Sigan con Minas Tirith en la mente, e imaginen un auténtico Chateaux, de los de verdad, no de esos para exponer a los turistas. Afirma Eduardo, desde la humildad que caracteriza al proyecto, que no hacen visitas, que se lo plantearán cuando sus vinos sean grandes y tengan un sitio en lo que Rioja representa.
Por ahora, la edad de las cepas, la orientación, la conducción, las variedades o el cariño de sus propietarios, han ido definiendo cada una de las parcelas, si bien algunas de ellas darán su botella, y otras entrarán a conformar alguno de los “villages” que encontramos entre sus vinos.

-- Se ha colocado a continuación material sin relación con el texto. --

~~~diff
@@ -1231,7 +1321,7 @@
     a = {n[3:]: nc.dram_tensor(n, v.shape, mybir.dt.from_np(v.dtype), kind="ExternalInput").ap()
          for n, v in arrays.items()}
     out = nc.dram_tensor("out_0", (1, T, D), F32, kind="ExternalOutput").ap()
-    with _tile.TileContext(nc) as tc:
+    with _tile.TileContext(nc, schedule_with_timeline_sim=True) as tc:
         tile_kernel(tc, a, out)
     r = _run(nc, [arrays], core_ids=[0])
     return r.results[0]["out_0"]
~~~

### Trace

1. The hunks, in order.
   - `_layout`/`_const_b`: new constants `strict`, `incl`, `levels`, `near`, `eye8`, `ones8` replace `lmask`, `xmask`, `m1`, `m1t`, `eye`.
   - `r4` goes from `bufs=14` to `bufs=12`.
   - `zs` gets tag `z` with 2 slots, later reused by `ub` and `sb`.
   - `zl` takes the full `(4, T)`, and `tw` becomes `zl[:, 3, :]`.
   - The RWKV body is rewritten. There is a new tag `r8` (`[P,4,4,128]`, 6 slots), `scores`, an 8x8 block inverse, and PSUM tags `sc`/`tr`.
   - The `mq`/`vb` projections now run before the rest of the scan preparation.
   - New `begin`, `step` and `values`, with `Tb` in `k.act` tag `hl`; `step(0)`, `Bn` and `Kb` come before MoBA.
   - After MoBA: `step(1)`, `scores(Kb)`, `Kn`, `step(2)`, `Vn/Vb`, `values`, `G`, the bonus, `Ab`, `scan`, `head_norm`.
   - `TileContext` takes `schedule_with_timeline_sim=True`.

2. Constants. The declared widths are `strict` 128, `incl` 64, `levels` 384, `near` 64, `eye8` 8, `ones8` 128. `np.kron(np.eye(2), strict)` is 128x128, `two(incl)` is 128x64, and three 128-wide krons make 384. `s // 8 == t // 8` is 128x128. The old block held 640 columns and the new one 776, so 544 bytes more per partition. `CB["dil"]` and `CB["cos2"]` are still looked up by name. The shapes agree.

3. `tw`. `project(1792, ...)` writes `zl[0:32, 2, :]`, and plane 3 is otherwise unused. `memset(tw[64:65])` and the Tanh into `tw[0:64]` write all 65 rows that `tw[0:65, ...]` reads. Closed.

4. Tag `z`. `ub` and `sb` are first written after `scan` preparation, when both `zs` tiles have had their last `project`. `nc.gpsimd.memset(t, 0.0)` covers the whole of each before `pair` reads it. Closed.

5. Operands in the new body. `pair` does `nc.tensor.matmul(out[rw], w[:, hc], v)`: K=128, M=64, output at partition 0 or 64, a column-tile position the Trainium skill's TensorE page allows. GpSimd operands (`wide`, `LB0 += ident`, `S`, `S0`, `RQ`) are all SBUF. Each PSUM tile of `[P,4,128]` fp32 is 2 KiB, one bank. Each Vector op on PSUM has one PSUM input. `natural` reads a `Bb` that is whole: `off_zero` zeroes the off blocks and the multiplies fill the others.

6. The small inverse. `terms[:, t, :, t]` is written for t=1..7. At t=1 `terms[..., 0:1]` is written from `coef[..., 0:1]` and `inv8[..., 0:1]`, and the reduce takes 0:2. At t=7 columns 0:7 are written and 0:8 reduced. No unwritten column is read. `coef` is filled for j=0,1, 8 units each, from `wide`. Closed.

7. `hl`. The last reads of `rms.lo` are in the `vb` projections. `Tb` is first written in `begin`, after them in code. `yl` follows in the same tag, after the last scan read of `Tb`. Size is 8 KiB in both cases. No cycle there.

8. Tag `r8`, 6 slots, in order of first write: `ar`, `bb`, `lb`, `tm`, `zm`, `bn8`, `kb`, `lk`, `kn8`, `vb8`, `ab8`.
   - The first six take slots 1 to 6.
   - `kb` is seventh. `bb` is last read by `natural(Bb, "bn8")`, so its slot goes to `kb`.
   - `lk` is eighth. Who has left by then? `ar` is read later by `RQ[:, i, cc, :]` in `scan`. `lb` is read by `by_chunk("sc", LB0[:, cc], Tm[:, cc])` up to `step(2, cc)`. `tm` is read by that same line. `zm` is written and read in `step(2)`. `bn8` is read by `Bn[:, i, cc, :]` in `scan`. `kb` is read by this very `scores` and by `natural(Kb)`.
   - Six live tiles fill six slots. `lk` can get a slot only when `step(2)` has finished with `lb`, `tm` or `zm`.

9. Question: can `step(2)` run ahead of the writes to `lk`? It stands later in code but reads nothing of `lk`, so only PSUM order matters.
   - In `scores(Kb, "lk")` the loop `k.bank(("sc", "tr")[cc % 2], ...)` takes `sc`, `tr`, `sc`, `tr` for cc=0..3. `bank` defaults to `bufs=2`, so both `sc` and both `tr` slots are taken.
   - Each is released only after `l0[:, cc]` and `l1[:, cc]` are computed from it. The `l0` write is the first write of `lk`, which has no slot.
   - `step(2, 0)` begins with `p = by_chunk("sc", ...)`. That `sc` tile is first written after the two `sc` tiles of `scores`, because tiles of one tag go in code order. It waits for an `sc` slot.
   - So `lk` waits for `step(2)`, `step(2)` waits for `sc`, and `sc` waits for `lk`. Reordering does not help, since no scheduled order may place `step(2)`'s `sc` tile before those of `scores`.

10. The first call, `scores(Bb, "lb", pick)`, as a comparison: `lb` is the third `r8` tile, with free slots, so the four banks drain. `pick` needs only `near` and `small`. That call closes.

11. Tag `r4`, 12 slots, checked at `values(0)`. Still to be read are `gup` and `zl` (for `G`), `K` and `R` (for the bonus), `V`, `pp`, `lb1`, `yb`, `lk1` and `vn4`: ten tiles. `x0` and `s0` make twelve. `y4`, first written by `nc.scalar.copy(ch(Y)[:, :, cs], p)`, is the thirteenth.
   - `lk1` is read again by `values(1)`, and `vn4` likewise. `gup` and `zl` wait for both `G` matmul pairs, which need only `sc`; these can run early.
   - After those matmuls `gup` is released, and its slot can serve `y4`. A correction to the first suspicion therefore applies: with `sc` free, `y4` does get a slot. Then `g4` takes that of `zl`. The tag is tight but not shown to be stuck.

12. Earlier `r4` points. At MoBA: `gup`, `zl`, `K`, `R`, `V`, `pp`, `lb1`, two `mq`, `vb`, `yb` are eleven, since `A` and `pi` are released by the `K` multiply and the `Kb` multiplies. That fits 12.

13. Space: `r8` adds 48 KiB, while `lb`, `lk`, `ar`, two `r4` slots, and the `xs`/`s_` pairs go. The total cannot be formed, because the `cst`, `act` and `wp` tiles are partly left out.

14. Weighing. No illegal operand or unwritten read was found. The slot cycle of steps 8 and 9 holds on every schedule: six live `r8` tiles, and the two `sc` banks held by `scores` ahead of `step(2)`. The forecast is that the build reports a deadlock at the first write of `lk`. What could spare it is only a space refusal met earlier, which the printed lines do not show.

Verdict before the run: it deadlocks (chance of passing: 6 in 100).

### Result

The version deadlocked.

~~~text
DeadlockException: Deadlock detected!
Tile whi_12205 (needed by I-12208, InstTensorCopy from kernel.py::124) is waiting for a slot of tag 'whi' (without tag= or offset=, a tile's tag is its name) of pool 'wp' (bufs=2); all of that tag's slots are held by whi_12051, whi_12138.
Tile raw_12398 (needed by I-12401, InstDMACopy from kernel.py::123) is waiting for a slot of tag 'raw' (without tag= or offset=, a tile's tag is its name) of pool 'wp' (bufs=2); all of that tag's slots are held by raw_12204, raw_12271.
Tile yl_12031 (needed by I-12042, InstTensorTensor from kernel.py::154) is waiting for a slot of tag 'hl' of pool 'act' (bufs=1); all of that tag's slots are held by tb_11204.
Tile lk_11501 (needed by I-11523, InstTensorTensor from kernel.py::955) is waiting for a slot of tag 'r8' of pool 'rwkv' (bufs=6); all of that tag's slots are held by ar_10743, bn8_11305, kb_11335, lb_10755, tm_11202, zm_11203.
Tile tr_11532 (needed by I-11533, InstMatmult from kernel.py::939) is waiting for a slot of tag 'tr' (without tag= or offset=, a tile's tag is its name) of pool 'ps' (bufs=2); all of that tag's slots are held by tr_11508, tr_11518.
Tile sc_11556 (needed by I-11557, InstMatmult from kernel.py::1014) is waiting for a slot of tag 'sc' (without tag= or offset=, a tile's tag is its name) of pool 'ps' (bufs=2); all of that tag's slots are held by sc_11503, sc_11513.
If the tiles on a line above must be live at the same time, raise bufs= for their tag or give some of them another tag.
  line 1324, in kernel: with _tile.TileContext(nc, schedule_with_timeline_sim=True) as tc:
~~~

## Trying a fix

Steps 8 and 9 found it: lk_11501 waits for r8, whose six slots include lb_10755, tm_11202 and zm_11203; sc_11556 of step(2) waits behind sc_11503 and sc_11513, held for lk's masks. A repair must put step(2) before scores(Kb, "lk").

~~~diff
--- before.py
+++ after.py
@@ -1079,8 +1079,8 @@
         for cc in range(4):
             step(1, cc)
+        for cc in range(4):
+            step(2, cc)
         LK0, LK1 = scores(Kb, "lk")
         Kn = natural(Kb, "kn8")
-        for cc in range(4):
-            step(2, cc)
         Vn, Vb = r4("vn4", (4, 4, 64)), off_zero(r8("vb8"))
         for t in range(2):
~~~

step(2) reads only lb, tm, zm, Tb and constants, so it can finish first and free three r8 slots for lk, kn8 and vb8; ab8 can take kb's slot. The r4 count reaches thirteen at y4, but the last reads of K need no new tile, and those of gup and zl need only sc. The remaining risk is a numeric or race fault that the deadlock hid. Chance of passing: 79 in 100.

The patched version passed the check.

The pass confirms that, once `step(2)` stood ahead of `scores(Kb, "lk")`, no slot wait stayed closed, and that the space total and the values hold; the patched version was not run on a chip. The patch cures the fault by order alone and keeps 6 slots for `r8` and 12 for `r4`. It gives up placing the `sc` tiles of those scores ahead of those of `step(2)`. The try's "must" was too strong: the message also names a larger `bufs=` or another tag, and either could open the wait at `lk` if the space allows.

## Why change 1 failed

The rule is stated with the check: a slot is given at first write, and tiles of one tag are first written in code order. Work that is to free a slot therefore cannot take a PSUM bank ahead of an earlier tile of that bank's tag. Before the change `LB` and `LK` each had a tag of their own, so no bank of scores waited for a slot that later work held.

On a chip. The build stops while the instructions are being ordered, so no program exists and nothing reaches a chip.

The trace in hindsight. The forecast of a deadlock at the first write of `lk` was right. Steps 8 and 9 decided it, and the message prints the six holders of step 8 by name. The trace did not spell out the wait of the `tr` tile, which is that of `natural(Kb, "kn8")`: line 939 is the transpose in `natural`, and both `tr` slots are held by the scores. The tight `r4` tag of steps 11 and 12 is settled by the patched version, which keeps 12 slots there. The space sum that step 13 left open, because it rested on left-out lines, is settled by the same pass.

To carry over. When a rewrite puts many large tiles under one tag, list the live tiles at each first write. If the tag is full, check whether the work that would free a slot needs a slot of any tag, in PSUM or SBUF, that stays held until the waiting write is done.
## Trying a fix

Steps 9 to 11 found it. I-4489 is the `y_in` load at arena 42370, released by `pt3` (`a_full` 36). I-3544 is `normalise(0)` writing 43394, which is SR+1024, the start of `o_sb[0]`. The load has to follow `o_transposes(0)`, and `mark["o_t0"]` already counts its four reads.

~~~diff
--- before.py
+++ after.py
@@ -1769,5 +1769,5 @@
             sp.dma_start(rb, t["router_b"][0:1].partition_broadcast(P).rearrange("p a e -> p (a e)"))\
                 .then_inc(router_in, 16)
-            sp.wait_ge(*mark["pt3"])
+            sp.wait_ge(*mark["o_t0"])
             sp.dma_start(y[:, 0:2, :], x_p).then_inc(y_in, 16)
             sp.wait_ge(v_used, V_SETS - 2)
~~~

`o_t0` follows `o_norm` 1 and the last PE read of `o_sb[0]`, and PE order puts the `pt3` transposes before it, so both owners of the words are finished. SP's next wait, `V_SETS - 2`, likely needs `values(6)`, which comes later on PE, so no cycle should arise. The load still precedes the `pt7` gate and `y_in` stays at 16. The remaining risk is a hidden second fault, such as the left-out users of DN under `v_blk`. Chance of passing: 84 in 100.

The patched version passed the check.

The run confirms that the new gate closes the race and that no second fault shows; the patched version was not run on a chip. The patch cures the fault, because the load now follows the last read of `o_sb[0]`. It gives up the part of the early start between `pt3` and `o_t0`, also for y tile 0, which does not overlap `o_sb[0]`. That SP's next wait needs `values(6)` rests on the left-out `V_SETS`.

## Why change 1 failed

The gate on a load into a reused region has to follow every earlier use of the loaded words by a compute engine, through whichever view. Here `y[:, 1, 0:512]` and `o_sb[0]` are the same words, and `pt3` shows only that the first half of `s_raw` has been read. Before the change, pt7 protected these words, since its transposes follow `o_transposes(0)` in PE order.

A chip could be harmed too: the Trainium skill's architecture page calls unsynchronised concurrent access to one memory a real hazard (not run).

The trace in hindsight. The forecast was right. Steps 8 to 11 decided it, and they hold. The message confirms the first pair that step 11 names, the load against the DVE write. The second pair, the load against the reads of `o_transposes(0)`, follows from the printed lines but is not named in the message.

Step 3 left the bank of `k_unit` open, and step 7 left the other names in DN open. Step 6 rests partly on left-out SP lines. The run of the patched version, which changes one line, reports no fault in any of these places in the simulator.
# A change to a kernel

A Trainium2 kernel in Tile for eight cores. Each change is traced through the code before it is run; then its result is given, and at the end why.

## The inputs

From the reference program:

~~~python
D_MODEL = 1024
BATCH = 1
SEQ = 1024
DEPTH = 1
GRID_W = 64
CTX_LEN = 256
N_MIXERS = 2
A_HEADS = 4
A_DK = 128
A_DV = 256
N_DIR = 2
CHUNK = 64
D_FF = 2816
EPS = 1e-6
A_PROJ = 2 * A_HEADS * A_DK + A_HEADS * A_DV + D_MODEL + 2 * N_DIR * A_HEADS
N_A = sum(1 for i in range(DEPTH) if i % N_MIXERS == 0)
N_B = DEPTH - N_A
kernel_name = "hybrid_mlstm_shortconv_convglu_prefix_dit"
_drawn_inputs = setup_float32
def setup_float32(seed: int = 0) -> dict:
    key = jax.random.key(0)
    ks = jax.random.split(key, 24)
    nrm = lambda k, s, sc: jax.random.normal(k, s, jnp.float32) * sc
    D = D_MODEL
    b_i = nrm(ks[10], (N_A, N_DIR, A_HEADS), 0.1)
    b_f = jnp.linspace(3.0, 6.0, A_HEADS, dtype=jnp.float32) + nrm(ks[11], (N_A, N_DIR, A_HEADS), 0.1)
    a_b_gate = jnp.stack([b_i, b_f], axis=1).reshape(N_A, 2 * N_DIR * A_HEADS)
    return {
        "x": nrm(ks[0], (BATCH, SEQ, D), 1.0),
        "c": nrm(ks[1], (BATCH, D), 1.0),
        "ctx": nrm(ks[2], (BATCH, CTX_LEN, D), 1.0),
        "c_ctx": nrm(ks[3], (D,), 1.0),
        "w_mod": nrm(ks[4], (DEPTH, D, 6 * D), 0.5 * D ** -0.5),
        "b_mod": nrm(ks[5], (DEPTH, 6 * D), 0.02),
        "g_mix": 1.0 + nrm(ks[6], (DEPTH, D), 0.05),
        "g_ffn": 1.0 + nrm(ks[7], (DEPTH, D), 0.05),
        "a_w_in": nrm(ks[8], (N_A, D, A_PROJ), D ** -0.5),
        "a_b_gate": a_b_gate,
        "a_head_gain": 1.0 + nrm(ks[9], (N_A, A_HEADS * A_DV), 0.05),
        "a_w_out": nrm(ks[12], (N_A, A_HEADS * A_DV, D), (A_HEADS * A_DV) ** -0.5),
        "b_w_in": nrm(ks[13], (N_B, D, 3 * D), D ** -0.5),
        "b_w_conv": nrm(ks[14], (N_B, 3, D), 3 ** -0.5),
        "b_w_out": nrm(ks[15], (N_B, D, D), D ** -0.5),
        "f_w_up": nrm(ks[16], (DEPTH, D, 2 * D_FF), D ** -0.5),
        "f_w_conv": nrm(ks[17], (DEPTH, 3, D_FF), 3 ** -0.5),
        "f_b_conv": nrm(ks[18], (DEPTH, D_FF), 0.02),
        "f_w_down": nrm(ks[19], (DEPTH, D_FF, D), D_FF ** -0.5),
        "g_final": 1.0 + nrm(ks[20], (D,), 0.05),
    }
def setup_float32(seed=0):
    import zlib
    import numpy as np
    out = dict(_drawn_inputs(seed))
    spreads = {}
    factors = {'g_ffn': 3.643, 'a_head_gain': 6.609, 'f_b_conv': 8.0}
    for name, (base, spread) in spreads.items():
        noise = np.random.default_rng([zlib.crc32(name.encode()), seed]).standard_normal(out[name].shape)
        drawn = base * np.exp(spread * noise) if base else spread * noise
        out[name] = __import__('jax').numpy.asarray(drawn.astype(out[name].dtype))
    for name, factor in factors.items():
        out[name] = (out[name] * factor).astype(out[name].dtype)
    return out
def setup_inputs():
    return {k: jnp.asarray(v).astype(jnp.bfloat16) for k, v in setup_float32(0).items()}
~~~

Dicen algunos en Borgoña que a los buenos se les conoce por sus básicos, y la viura joven (2011) viene a confirmarlo. Un blanco alejado de la complejidad años vista de los típicos en la zona, y que nos ofrece, limpieza, floralidad alegre, untuosidad y ganas de seguir bebiendo.
Al blanco con barrica quizás le falten algunos años para dar lo mejor de sí, aunque sin duda le vendrá bien que añadas posteriores se quiten algo de madera de encima. Hay fuste y chicha para que sus blancos de guarda puedan dar que hablar en unos años.
Si nos vamos al otro extremo, la Parcela Número Uno 2009 nos ofrece una de las máximas expresiones (y no se me entienda alta expresión) de la tempranillo elegante y sinuosa, de medio cuerpo, seca y con taninos sabrosos, cuadrados. Nervio, intensidad, persistencia y mineralidad creciente. Para olvidarse de ella unos años...
Menos complejidad quizás, pero más precisión de fruta fresca , mineral y vibrante encontramos en su Terruño 2008, aunque si en alguna parte se refleja con más claridad el carácter de cada añada es, sin lugar a dudas, en sus garnachas. Garnachas riojanas, finas, frescas y delicadas, con maduraciones “al dente”, sin la bravura y la opulencia de otras zonas, pero también sin sus lastres. Garnachas de sed, y especialmente finas y deliciosas las de la añada 2007.
Y pasando de largo por la emocionante maturana tinta en la que el secreto profesional no me permite abundar, y uno de los crianzas más serios y honestos con los que he topado ultimamente (con permiso de Muga, claro), me voy a la sensación de la jornada, los Reservas.
Una categoría ésta que a priori no me interesa, pero que esta ocasión me sedujo sobremanera, dejándome descolocado. Vinos que intentan y consiguen ofrecer una síntesis de lo que esta finca puede dar de sí, en la línea de los clásicos vinos finos de Rioja. Tempranillo, Graciano, Garnacha y Viura. En este orden.
Probamos las añadas 2001, 2004 y 2007. Bien diferenciadas entre sí, pero con el elemento común del clasicismo, la elegancia y la finura. Hay madera, de acuerdo, pero no es la protagonista porque aquí el todo es el conjunto y todos aportan. 2007 está algo salvaje todavía, tarda en abrirse, pero la fruta se impone y la frescura se hace notar. A 2004 le cuesta aun más expresarse en nariz, pero su boca resulta suntuosa, delicada y elegante, con cierto nervio y persistencia pinotera.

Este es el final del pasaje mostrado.